[Data for review]

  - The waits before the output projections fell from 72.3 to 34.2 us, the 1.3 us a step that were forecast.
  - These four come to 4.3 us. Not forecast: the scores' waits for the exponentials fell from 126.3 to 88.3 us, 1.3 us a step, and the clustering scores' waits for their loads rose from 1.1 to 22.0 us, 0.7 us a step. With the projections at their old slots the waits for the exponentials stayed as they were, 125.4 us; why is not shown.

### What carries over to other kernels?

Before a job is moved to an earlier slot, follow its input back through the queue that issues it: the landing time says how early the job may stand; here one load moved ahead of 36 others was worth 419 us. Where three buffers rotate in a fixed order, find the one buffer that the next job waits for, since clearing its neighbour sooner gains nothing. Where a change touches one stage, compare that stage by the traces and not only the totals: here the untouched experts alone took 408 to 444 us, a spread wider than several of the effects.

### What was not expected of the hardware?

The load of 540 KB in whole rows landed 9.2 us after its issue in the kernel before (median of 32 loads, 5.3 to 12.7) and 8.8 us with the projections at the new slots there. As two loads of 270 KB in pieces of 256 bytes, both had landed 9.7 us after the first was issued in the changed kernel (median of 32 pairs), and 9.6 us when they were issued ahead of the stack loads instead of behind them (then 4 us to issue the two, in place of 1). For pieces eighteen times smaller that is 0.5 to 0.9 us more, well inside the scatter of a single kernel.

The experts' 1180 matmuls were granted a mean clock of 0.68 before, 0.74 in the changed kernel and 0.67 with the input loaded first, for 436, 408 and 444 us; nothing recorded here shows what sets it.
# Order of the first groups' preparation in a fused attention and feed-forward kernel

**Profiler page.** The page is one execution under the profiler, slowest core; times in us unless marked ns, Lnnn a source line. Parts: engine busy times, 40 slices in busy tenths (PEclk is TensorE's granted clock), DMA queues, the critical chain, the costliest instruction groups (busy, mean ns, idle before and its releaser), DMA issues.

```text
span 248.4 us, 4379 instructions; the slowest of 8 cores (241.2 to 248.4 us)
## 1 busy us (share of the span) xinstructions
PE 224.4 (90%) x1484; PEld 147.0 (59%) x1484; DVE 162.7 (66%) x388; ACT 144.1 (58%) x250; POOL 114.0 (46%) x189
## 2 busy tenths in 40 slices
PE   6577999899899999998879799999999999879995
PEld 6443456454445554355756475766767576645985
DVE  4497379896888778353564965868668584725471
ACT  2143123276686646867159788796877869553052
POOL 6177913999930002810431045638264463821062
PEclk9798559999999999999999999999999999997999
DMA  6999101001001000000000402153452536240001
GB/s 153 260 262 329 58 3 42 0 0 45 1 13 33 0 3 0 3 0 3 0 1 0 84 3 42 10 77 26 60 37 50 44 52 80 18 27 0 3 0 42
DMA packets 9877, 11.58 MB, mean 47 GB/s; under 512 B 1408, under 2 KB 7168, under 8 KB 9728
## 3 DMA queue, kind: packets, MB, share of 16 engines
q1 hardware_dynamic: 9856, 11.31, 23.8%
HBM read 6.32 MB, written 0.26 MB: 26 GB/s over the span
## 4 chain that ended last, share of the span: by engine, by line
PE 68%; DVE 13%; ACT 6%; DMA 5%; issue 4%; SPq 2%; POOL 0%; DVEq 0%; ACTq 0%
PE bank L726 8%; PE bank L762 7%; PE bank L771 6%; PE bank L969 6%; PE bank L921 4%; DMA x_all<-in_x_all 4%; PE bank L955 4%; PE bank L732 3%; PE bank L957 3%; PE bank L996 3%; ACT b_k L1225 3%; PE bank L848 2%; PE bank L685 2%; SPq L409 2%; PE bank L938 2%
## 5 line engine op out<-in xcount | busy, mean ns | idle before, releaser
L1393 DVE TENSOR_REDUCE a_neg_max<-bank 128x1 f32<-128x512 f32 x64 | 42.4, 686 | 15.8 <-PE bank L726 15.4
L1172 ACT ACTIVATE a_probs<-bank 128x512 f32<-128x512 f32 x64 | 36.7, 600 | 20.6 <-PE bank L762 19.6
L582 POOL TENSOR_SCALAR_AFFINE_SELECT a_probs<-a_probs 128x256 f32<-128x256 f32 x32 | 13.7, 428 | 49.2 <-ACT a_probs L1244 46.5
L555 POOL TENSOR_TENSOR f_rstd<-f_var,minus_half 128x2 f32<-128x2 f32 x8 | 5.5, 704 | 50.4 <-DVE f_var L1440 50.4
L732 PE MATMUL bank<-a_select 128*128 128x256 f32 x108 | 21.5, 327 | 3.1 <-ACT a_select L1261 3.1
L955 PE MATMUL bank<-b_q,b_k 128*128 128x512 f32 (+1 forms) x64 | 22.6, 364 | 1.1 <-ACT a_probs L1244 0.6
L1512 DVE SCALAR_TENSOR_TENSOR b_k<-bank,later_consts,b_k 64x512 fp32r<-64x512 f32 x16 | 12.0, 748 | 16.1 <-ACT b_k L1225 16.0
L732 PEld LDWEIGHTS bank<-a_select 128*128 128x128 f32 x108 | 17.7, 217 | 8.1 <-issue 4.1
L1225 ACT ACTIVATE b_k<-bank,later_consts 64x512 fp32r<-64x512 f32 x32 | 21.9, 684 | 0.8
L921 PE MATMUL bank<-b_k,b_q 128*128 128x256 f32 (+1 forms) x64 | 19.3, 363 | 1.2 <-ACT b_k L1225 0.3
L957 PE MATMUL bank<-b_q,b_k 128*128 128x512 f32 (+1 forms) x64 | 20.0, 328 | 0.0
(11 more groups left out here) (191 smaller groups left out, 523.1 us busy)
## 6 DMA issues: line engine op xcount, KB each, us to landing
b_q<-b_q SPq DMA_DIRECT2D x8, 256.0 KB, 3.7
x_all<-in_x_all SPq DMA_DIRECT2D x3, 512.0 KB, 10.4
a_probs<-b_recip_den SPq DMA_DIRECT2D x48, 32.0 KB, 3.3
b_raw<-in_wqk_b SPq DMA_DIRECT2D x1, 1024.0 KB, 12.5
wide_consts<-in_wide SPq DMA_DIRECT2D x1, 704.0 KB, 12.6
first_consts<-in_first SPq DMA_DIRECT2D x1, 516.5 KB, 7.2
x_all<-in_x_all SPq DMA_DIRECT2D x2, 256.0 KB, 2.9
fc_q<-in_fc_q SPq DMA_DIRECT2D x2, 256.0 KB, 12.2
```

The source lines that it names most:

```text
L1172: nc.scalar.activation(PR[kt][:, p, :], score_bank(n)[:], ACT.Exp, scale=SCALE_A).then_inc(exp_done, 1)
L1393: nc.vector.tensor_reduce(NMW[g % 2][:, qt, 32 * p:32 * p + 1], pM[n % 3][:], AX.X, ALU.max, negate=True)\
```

[/Data for review]

> [Your goal] All lines in the records with the string "share" should be copied out.

> [Written solution]
## 1 busy us (share of the span) xinstructions
## 3 DMA queue, kind: packets, MB, share of 16 engines
## 4 chain that ended last, share of the span: by engine, by line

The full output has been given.